When they rolled this out in the UK last year, they rolled it out, I think, September. And then in October, they immediately had to announce that they had had a data breach. of seventy thousand people's IDs basically and PII leaking uh sorry, personally identifiable information leaking onto the internet. Mm-hmm. Um it's really easy to bypass

Uh, there's there's uh d not really a whole lot of upside. They they also are really unclear about what determines whether you're an adult channel or not, right? Um so Like they're using AI, presumably, to to scan the content of servers and the content even within posts. Oh wait, are they mandating what counts as a I thought I assumed that setting the channel as an adult only channel was at the server operator's discretion? Is that something that they are just

arbitrarily and and programmatically doing themselves? I think that they're doing that themselves. I don't I went and looked in our settings and I didn't see anything that let us change So like delineate the server as a place for adults. Man. So that's a whole extra dimension of this I've had not considered. I mean it it makes sense though, because they are also using a model to profile your behavior on Discord.

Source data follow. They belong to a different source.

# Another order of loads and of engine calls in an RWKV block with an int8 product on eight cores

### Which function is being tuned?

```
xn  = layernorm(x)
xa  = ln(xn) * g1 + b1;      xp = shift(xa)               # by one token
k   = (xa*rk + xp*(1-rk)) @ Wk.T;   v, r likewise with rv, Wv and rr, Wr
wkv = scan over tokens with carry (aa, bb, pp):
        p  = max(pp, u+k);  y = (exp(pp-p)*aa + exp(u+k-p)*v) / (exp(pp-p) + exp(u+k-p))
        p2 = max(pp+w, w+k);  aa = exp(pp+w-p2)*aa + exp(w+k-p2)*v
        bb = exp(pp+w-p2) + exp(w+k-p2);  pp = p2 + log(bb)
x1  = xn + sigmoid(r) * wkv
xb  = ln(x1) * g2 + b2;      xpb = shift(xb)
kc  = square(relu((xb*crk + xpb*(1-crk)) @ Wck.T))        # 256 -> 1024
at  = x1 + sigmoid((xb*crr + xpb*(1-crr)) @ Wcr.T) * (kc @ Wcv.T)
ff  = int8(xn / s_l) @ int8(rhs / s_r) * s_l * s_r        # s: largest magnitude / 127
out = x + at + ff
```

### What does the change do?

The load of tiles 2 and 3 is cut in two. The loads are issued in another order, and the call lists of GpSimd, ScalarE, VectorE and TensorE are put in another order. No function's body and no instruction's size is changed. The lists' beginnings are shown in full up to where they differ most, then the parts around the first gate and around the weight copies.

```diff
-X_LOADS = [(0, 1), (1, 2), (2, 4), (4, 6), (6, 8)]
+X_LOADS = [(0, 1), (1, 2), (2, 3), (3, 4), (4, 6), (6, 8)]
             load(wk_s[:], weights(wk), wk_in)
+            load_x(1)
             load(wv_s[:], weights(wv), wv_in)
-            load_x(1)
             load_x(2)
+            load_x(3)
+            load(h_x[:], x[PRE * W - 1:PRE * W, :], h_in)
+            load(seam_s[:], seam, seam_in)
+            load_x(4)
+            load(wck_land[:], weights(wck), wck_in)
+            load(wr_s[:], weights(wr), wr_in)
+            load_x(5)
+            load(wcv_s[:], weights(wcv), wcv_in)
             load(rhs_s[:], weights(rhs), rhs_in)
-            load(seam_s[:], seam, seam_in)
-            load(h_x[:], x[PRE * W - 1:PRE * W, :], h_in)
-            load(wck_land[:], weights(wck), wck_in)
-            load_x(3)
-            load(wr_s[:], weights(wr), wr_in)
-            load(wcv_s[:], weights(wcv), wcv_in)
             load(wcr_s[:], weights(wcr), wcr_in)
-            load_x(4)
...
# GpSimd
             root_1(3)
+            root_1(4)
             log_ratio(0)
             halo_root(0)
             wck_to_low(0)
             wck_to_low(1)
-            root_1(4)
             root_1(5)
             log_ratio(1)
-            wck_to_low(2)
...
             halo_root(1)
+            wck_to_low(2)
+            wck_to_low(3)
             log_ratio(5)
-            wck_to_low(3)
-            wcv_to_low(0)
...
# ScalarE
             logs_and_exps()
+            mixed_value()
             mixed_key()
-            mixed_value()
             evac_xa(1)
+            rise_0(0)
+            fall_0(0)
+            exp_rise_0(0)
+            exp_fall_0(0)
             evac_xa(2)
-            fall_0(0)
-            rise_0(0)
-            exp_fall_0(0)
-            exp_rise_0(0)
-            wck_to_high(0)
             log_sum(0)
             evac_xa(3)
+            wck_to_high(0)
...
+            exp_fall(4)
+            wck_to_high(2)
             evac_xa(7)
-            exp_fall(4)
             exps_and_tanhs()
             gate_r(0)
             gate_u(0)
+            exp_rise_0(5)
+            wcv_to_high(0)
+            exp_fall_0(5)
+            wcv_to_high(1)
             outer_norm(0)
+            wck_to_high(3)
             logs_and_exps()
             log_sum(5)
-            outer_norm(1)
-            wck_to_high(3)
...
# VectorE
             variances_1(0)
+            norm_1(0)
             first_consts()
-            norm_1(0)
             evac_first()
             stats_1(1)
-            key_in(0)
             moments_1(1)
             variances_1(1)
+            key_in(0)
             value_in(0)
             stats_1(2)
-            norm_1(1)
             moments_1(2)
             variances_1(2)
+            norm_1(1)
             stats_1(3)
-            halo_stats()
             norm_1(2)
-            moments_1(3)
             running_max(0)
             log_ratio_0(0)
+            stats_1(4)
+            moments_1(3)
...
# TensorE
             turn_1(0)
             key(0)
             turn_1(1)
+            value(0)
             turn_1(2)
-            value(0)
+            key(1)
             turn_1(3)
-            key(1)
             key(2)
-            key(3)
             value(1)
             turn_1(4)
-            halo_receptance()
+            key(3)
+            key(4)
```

and opt you out of the age age verification if their inference model effectively just decides that you act like an adult already. Yeah. So if you're into old people stuff, I guess, then you probably don't get it. But but what I was saying is they're like they're bl they're blurring out

Uh, they're like putting the content warning uh or spoiler blur on top of stuff that they identify as adult in nature. Um, it seems like they're just doing it for violence and potentially sexual content, not necessarily cursing and stuff like that.

Uh, they're limiting other things. Like there's a weird list of things that they're limiting. One of them is you can't be on an open stage in a Discord if you're a teen. You can't speak on a stage if you haven't verified your id your age. And and some of it's actually like I do like we talked about this a little bit on the full nerd this week.

But I think that the e everybody's parental controls really suck for the most part. There's like Like Fortnite got sued for a bazillion dollars by the EU and had to implement some better controls. But even those are merely okay. They're not great. Like figuring out how to get uh how to set your kids' Minecraft account so that they can connect to a friend's server that's a private server and doesn't have anything else attached to it.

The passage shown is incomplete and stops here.